*TASK GOAL:* Restate word for word the lines of the data below, from the first through the one that has "[5 rows of a table removed]".

START DATA FOR PROCESSING

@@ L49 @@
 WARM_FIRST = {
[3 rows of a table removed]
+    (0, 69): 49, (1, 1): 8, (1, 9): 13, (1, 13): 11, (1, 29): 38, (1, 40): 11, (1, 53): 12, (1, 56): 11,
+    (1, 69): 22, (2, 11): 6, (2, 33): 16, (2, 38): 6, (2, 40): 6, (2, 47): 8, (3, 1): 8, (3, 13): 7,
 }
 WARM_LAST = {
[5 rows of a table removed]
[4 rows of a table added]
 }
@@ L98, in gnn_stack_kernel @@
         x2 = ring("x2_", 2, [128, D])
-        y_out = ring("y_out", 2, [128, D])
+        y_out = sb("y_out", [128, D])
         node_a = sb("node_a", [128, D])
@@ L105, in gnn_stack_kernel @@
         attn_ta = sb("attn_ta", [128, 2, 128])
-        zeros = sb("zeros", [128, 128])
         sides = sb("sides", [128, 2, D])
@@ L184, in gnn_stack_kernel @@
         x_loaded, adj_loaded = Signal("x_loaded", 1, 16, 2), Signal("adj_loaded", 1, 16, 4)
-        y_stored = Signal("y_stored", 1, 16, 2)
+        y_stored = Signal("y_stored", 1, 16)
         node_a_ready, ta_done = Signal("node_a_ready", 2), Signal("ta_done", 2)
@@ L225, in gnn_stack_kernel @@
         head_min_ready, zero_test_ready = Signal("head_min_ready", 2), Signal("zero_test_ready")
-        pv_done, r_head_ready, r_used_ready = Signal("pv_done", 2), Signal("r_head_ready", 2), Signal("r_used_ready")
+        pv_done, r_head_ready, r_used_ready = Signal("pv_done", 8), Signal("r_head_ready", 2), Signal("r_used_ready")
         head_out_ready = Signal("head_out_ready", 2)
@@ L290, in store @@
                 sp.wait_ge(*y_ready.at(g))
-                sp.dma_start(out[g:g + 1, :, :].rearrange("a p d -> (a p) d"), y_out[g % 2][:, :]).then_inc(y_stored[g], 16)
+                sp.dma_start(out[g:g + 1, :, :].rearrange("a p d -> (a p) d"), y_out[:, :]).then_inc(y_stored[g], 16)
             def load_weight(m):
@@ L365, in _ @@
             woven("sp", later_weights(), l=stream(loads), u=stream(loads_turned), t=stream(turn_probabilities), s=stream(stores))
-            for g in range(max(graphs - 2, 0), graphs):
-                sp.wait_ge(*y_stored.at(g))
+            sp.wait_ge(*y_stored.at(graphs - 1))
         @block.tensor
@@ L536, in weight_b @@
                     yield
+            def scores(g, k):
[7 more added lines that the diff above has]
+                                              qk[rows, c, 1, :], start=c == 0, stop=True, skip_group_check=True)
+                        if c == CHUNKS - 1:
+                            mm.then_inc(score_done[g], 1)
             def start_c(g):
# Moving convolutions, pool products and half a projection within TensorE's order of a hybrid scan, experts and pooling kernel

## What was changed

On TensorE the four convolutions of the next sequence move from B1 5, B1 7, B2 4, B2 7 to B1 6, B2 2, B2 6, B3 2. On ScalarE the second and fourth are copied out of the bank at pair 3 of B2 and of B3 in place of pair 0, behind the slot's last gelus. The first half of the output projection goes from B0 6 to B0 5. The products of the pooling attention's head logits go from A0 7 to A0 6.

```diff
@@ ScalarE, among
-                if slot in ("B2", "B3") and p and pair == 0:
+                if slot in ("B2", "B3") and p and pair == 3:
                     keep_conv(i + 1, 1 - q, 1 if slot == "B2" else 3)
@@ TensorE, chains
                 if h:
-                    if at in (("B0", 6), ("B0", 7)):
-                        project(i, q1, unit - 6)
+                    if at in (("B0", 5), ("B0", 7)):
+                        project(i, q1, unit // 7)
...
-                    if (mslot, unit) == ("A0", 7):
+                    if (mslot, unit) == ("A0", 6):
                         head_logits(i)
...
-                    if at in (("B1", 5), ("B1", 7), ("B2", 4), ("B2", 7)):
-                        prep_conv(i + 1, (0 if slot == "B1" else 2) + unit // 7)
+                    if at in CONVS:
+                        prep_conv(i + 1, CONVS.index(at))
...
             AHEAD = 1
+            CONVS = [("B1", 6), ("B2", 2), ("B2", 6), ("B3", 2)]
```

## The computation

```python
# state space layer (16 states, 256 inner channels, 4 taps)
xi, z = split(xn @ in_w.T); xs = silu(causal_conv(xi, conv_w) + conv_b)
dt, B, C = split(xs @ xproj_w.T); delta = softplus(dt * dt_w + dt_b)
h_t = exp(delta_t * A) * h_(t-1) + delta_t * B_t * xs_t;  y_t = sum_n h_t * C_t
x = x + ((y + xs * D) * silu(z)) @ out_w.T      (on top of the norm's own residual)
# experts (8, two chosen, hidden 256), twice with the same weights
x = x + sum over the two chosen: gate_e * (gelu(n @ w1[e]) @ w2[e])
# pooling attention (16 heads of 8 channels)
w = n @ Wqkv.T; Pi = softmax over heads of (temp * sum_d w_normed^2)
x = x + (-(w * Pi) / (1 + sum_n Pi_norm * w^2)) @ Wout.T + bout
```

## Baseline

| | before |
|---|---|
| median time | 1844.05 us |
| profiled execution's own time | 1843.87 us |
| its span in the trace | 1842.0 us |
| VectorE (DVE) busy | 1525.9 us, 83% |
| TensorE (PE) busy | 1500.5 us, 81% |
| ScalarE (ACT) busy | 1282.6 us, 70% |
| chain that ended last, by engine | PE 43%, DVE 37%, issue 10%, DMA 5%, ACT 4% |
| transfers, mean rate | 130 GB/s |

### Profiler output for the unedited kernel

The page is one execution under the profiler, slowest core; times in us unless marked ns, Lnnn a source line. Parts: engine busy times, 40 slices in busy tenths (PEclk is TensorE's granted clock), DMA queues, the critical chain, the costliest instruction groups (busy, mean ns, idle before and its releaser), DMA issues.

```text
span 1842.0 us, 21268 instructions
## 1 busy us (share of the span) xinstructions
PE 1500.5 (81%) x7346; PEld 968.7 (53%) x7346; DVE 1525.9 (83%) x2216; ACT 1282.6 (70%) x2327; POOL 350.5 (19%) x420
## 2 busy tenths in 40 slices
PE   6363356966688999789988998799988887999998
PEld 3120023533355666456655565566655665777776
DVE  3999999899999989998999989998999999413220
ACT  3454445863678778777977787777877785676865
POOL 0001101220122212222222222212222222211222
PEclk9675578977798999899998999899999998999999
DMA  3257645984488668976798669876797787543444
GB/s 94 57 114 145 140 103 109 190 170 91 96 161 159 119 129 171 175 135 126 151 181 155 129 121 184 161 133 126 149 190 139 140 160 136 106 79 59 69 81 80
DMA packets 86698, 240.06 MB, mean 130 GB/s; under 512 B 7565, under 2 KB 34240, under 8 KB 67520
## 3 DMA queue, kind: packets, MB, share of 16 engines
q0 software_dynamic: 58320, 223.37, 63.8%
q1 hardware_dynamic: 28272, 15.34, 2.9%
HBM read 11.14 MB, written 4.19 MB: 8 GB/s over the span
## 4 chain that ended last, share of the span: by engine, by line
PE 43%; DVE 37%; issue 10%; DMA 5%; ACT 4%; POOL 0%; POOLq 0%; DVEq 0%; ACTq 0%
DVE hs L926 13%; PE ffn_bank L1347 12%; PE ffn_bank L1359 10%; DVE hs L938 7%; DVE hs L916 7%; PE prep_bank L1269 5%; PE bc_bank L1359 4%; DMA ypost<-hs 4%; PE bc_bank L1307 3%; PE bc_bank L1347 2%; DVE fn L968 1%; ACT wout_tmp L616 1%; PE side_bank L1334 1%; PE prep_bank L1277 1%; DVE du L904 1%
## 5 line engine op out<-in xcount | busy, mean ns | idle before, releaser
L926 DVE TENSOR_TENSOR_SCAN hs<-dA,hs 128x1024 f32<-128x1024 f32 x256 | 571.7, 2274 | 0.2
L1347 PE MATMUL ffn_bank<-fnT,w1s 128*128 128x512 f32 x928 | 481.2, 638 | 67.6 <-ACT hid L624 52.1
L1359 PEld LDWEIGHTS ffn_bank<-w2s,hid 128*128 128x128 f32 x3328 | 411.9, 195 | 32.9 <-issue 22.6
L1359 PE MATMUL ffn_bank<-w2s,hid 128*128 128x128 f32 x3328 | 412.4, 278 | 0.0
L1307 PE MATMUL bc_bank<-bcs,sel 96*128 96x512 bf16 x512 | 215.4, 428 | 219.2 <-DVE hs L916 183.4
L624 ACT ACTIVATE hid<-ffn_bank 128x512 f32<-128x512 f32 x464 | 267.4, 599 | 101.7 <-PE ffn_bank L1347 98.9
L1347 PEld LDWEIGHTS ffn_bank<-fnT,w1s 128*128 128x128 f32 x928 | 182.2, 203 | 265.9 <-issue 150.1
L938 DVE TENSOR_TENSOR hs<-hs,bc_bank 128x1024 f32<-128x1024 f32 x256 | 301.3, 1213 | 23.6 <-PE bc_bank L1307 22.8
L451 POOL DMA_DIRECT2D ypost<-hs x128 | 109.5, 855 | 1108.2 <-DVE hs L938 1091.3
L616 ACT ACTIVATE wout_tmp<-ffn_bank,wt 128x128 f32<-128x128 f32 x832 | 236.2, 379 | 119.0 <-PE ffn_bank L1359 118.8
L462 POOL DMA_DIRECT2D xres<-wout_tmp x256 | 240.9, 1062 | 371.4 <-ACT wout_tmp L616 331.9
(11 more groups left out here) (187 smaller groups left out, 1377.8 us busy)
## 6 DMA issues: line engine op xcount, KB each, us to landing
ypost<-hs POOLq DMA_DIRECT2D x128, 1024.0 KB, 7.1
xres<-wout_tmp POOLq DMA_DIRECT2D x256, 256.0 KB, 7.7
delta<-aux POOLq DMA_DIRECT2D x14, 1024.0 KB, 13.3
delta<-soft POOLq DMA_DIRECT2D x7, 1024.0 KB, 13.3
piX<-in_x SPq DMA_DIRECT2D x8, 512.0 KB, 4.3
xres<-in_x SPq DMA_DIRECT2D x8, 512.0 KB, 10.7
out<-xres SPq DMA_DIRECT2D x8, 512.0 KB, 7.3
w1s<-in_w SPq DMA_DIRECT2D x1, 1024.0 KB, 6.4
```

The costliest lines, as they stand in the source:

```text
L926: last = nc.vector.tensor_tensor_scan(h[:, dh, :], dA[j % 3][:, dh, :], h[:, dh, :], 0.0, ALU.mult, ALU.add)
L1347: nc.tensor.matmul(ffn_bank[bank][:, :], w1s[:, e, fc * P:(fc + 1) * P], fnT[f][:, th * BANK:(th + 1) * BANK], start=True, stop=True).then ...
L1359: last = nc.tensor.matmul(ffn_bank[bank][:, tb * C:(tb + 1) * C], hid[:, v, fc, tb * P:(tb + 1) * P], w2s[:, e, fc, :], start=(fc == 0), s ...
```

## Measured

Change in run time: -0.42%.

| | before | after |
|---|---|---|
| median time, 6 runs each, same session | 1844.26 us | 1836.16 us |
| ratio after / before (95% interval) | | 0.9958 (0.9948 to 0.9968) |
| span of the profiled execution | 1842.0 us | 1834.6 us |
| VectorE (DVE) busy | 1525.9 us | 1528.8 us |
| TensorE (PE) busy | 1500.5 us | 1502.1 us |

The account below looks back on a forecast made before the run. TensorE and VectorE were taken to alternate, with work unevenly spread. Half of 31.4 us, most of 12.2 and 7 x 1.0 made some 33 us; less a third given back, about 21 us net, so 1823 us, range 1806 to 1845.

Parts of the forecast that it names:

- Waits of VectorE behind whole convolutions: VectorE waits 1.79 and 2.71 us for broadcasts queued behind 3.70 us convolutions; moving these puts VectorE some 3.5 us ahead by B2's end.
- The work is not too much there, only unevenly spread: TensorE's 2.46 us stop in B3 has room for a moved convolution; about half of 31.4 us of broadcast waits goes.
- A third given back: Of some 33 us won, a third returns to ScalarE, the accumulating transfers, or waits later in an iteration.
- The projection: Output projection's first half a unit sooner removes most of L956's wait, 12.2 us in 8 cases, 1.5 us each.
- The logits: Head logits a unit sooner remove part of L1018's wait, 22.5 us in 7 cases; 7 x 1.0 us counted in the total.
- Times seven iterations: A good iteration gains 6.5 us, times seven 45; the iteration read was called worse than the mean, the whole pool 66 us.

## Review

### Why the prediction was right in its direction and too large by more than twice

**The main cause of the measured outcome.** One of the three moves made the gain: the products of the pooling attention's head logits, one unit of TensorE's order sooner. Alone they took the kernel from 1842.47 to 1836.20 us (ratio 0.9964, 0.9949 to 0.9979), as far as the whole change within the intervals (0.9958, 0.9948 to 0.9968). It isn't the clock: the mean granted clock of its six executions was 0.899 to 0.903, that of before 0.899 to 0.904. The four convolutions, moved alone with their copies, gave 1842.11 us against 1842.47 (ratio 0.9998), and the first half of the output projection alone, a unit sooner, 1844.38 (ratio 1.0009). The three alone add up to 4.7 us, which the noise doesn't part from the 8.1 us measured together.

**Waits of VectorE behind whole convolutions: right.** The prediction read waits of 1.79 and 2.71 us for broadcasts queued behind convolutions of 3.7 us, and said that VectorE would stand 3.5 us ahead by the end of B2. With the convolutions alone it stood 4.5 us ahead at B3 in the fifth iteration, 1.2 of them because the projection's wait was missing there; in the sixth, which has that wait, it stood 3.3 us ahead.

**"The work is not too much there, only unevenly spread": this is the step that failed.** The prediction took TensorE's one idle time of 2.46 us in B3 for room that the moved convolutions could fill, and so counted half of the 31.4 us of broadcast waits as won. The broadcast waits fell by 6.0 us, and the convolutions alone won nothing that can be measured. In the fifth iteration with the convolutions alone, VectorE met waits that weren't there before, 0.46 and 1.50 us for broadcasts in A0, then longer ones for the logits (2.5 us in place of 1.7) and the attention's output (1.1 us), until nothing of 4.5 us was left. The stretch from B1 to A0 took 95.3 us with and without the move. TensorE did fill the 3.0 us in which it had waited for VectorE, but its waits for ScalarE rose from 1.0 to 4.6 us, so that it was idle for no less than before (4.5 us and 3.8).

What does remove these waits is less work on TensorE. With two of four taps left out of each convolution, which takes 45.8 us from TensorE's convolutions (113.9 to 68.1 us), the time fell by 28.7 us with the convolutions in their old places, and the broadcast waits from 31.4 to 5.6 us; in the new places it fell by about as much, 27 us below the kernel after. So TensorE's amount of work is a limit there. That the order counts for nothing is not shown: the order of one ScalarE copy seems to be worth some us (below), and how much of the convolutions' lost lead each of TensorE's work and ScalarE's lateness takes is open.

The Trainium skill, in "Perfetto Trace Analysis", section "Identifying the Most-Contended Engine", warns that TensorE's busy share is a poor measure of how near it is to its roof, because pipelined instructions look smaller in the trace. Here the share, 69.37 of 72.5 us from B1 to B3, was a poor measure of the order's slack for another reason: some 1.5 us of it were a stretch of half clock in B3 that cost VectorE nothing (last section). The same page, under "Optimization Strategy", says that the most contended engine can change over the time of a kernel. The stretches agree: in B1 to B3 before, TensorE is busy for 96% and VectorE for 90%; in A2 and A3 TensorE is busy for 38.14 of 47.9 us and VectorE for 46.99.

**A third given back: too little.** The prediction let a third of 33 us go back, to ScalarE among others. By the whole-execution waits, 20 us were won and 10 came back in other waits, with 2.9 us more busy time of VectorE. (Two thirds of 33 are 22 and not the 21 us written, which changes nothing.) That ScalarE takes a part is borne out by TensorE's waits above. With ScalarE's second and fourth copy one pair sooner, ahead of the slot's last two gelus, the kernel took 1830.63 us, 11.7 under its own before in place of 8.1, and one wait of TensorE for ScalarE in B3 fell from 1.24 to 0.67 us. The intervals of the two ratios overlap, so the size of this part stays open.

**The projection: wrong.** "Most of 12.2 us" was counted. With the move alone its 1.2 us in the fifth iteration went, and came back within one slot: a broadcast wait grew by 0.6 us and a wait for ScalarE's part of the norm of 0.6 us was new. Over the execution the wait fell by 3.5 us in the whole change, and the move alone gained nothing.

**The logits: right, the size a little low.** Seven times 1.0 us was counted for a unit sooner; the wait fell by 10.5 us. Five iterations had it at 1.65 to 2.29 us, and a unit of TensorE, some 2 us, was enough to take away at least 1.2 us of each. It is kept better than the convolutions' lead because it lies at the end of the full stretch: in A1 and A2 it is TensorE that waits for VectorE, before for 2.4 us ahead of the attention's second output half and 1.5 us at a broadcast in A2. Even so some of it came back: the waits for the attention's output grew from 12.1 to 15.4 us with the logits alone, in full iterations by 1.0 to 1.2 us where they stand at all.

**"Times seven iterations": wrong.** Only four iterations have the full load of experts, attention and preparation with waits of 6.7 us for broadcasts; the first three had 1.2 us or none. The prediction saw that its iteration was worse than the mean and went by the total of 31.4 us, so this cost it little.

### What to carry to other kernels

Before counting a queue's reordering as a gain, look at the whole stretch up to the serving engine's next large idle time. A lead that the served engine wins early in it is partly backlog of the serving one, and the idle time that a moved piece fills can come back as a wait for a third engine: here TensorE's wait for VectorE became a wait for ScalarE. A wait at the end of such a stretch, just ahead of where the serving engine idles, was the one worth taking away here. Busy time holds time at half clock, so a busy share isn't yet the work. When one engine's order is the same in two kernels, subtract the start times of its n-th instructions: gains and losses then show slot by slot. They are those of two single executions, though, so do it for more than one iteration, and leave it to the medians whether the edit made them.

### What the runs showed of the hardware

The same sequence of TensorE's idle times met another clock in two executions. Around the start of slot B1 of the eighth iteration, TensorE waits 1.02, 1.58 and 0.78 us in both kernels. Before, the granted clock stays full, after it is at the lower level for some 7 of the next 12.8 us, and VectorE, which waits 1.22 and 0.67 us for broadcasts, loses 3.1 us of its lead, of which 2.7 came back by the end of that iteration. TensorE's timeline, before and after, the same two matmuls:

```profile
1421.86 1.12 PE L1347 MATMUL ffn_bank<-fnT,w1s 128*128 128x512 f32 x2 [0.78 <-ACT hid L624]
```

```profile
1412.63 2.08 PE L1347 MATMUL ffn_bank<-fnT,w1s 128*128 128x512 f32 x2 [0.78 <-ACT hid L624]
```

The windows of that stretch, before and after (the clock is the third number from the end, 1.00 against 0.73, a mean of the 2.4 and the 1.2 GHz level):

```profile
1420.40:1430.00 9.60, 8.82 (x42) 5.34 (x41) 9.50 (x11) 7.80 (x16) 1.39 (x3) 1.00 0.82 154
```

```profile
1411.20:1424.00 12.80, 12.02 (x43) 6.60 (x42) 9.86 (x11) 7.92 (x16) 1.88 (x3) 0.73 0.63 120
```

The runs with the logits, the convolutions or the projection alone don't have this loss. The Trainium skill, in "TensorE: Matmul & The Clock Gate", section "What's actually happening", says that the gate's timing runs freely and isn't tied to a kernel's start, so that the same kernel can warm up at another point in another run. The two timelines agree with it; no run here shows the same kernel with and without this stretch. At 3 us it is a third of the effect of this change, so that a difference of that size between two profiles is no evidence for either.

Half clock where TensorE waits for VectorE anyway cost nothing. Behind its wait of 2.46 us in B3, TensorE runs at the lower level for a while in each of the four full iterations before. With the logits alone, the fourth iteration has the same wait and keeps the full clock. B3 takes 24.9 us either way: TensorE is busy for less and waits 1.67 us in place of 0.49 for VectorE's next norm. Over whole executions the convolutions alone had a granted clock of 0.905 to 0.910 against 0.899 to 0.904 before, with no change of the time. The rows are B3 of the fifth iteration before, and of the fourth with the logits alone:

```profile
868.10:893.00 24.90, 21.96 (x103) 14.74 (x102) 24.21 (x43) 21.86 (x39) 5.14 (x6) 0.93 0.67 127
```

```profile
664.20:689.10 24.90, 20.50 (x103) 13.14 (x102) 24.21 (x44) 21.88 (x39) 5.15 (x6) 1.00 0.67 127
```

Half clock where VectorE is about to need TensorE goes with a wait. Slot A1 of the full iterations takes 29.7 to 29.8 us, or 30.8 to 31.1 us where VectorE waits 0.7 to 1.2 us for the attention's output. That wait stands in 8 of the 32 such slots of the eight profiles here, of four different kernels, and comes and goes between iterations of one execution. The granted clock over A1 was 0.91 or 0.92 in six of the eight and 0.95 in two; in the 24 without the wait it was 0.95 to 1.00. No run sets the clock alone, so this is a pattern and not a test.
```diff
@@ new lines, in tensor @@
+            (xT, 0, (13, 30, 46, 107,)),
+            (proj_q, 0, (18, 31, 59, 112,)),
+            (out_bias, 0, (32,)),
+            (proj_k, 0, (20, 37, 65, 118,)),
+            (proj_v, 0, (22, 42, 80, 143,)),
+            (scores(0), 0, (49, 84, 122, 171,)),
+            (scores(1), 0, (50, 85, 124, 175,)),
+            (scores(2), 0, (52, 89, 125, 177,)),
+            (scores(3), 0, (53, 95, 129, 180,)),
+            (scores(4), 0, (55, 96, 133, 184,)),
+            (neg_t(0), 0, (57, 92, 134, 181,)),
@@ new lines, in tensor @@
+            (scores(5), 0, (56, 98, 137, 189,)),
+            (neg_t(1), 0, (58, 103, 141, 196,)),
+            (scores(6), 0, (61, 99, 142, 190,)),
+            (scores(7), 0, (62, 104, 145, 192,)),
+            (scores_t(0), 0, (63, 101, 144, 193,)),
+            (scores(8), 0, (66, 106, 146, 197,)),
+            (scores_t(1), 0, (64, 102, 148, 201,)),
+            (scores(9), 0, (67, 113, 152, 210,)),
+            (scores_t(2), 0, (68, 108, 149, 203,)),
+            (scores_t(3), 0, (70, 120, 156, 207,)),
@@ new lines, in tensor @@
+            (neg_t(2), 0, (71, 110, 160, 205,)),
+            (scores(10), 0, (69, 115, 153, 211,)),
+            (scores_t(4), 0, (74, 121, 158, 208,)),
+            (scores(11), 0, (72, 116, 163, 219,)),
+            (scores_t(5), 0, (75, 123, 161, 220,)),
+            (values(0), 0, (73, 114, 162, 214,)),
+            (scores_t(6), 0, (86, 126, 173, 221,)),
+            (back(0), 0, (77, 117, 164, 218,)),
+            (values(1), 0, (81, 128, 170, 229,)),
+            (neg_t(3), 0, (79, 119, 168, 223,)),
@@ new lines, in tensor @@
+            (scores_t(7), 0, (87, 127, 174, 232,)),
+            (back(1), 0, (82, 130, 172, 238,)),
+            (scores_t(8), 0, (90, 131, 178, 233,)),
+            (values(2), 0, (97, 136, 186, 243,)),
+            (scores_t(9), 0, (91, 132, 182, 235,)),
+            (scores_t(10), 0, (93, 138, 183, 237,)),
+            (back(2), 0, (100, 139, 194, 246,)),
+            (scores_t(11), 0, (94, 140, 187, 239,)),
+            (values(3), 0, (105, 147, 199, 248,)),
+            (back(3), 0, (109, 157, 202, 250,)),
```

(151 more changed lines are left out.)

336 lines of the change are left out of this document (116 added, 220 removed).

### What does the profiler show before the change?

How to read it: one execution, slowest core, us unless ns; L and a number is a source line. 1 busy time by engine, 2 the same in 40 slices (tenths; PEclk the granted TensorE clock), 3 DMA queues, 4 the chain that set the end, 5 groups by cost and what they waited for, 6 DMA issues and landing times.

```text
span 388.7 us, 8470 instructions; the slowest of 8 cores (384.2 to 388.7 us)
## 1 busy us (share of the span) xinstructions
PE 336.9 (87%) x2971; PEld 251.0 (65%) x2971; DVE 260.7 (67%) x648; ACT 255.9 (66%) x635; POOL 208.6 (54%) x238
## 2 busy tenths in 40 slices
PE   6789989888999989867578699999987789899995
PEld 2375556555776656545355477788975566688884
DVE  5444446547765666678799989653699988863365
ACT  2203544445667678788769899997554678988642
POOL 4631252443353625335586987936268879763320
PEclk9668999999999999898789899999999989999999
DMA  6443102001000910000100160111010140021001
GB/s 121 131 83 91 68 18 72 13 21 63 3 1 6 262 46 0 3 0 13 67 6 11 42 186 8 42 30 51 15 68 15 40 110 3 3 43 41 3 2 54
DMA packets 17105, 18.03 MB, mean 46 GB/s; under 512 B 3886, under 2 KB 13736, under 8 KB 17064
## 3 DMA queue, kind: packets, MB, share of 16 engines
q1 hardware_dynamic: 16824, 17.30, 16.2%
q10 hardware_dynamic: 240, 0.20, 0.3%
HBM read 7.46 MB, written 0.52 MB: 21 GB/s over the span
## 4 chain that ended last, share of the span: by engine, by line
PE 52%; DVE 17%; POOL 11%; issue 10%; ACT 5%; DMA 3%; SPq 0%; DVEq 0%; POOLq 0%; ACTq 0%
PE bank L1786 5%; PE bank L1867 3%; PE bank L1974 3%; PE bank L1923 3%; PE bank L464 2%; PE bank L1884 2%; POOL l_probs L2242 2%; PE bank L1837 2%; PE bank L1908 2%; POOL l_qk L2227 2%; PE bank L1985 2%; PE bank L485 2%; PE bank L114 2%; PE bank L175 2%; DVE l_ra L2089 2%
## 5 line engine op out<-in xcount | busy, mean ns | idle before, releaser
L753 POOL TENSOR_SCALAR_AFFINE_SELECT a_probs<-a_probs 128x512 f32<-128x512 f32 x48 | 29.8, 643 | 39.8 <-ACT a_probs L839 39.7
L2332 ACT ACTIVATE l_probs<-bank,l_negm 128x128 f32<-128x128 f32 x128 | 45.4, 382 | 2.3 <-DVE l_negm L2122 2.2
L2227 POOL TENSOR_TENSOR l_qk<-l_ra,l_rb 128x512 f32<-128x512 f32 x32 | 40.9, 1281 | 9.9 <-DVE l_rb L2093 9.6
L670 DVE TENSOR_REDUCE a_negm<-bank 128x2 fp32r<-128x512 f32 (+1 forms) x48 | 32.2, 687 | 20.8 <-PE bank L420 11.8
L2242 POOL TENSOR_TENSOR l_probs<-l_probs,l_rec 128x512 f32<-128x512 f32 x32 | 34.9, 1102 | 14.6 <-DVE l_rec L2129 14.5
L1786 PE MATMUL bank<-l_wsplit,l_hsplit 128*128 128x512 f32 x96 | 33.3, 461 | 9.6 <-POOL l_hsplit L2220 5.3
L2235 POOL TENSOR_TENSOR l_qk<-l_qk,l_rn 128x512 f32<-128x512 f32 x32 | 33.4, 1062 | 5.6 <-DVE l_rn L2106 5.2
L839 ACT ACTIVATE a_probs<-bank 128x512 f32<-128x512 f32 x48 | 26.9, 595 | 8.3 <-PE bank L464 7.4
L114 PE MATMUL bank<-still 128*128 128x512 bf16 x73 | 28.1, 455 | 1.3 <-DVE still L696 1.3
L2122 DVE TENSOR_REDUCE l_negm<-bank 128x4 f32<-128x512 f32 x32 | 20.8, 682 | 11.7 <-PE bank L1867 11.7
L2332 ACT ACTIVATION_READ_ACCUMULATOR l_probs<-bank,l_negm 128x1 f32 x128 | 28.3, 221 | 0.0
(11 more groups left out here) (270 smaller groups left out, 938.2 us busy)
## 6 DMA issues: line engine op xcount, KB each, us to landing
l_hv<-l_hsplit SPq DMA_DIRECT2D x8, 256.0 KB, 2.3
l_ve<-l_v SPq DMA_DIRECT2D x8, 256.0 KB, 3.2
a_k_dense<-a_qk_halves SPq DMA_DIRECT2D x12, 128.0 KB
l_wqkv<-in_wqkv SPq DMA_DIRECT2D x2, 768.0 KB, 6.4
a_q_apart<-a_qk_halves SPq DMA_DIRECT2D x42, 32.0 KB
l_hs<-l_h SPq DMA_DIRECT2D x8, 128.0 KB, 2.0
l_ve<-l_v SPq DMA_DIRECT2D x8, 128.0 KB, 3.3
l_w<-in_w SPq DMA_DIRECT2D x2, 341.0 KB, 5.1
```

END DATA FOR PROCESSING

*TASK RESULT:*
@@ L49 @@
 WARM_FIRST = {
[3 rows of a table removed]
+    (0, 69): 49, (1, 1): 8, (1, 9): 13, (1, 13): 11, (1, 29): 38, (1, 40): 11, (1, 53): 12, (1, 56): 11,
+    (1, 69): 22, (2, 11): 6, (2, 33): 16, (2, 38): 6, (2, 40): 6, (2, 47): 8, (3, 1): 8, (3, 13): 7,
 }
 WARM_LAST = {
[5 rows of a table removed]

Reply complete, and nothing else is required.